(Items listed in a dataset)
________________________
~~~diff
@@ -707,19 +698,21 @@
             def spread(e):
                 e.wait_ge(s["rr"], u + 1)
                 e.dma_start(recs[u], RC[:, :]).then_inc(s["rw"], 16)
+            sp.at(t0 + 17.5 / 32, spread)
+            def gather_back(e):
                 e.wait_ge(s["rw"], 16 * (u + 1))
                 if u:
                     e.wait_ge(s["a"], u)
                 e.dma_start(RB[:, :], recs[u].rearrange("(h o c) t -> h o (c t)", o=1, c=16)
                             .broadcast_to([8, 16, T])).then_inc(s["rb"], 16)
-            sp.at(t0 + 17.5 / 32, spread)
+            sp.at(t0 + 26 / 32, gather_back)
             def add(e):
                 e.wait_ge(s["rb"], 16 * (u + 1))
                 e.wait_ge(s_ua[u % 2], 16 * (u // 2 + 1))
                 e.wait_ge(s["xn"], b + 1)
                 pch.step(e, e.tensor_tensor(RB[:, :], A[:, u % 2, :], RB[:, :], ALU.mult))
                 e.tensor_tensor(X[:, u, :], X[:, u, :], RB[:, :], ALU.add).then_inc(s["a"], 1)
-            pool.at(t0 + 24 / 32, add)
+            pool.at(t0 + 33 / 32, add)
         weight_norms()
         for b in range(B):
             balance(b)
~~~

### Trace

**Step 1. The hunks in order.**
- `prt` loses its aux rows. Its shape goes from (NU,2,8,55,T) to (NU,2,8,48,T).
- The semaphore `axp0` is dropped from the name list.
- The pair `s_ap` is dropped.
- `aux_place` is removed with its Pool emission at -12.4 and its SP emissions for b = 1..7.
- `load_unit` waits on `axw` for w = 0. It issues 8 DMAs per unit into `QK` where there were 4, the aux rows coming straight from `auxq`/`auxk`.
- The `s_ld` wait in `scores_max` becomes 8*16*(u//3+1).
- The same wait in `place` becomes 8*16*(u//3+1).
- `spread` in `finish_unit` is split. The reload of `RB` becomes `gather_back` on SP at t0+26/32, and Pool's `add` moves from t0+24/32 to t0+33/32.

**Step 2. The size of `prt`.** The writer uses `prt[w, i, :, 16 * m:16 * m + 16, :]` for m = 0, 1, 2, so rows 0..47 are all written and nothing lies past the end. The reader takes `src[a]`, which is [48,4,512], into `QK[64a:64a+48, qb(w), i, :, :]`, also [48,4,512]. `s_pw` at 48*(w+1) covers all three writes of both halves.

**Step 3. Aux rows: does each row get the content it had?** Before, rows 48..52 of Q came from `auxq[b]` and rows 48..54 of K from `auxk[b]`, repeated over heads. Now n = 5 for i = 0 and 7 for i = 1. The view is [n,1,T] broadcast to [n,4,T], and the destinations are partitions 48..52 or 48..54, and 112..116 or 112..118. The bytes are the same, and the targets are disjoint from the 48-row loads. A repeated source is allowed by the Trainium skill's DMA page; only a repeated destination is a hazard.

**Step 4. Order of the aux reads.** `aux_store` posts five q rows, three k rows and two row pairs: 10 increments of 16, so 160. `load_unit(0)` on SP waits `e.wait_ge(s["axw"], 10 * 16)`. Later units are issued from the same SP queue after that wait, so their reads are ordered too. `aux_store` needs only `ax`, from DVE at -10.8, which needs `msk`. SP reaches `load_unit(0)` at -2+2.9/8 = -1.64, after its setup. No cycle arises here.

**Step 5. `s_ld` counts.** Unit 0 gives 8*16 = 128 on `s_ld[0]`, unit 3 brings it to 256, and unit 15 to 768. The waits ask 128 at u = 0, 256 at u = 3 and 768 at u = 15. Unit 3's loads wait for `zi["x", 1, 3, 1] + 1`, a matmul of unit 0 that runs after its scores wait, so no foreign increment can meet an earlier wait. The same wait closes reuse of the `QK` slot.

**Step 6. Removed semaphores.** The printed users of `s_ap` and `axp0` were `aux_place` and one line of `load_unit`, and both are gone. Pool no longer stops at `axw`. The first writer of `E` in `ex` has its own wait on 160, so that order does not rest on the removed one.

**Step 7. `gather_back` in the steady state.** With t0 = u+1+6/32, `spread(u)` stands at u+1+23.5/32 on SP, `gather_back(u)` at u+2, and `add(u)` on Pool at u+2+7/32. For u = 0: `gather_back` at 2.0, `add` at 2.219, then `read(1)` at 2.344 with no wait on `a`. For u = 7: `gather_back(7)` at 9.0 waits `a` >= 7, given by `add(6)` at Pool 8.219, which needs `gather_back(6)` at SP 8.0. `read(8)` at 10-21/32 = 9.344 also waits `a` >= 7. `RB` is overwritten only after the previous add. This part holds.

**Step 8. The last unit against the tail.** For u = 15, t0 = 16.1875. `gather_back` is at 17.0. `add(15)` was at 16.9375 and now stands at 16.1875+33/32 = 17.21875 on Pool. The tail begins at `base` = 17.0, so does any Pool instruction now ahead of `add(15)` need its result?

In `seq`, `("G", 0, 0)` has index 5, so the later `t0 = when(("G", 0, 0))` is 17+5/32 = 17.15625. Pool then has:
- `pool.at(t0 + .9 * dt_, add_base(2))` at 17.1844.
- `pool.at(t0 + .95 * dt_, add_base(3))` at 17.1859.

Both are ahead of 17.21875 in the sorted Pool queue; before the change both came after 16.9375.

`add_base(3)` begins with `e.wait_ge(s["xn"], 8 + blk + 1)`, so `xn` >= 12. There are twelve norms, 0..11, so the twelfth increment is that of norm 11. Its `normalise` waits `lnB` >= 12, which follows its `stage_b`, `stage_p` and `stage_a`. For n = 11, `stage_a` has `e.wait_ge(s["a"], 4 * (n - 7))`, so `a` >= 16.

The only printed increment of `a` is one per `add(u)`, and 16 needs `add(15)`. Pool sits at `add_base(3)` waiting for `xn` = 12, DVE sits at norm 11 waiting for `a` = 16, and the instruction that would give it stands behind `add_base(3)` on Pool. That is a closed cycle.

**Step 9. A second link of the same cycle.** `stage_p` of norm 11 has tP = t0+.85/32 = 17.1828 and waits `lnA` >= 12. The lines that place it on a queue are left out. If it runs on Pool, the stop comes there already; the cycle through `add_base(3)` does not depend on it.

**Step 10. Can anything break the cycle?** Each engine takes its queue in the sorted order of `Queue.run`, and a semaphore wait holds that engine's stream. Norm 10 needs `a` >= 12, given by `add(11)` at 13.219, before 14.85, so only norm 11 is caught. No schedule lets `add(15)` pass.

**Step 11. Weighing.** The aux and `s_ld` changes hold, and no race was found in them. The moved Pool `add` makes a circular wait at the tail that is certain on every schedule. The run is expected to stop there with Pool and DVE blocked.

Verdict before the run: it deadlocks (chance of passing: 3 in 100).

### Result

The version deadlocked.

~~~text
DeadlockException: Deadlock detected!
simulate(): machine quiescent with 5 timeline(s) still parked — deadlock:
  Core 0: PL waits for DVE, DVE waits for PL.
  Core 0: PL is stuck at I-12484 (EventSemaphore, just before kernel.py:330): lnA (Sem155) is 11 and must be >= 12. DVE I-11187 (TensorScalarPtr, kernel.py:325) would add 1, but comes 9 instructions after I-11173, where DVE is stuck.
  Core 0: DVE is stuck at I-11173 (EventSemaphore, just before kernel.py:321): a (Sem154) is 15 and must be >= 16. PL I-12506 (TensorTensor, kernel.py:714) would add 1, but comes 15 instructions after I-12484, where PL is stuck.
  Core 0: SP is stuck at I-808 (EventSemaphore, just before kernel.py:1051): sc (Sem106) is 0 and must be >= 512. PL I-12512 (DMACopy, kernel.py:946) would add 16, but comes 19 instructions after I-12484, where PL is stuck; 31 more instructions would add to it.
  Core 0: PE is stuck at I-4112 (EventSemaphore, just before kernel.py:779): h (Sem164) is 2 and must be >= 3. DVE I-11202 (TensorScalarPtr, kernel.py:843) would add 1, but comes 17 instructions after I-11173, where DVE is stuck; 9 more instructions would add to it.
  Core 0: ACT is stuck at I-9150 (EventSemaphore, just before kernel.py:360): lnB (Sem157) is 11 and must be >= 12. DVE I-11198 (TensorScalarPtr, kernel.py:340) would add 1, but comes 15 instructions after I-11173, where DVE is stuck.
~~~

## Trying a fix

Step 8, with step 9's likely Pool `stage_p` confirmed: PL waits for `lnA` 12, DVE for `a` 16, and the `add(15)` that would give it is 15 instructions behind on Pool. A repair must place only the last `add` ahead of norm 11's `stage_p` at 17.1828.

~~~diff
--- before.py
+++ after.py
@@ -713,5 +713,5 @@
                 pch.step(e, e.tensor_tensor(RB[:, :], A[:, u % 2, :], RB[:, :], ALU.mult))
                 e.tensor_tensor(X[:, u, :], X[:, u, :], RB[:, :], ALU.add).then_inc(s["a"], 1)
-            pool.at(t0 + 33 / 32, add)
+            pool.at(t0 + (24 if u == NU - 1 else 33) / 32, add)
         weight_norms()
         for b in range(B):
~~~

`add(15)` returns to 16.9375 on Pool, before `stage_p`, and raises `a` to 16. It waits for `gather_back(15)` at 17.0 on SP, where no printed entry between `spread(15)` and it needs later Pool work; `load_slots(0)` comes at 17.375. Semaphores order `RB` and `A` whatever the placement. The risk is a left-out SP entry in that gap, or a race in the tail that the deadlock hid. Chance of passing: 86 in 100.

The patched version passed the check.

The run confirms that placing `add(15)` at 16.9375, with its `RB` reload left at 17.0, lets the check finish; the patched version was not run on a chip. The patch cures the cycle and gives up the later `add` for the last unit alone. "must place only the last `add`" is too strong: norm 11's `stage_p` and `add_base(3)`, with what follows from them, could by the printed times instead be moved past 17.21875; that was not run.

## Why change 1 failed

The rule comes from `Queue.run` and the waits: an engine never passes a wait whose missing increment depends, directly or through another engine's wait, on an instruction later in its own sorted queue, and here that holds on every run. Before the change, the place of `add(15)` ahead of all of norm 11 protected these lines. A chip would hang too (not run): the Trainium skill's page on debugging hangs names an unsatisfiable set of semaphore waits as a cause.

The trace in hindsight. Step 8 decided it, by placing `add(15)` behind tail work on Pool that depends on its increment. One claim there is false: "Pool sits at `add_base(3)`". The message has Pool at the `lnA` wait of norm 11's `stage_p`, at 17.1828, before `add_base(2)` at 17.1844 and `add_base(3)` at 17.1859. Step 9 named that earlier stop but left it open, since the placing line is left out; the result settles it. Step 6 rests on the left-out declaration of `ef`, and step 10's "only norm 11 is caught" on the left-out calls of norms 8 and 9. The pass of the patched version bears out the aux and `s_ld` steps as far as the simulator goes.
________________________
The problem ->
Only lines holding the word "schedule" belong in the answer; copy all of them from the records.

Answer section ->
**Step 10. Can anything break the cycle?** Each engine takes its queue in the sorted order of `Queue.run`, and a semaphore wait holds that engine's stream. Norm 10 needs `a` >= 12, given by `add(11)` at 13.219, before 14.85, so only norm 11 is caught. No schedule lets `add(15)` pass.
**Step 11. Weighing.** The aux and `s_ld` changes hold, and no race was found in them. The moved Pool `add` makes a circular wait at the tail that is certain on every schedule. The run is expected to stop there with Pool and DVE blocked.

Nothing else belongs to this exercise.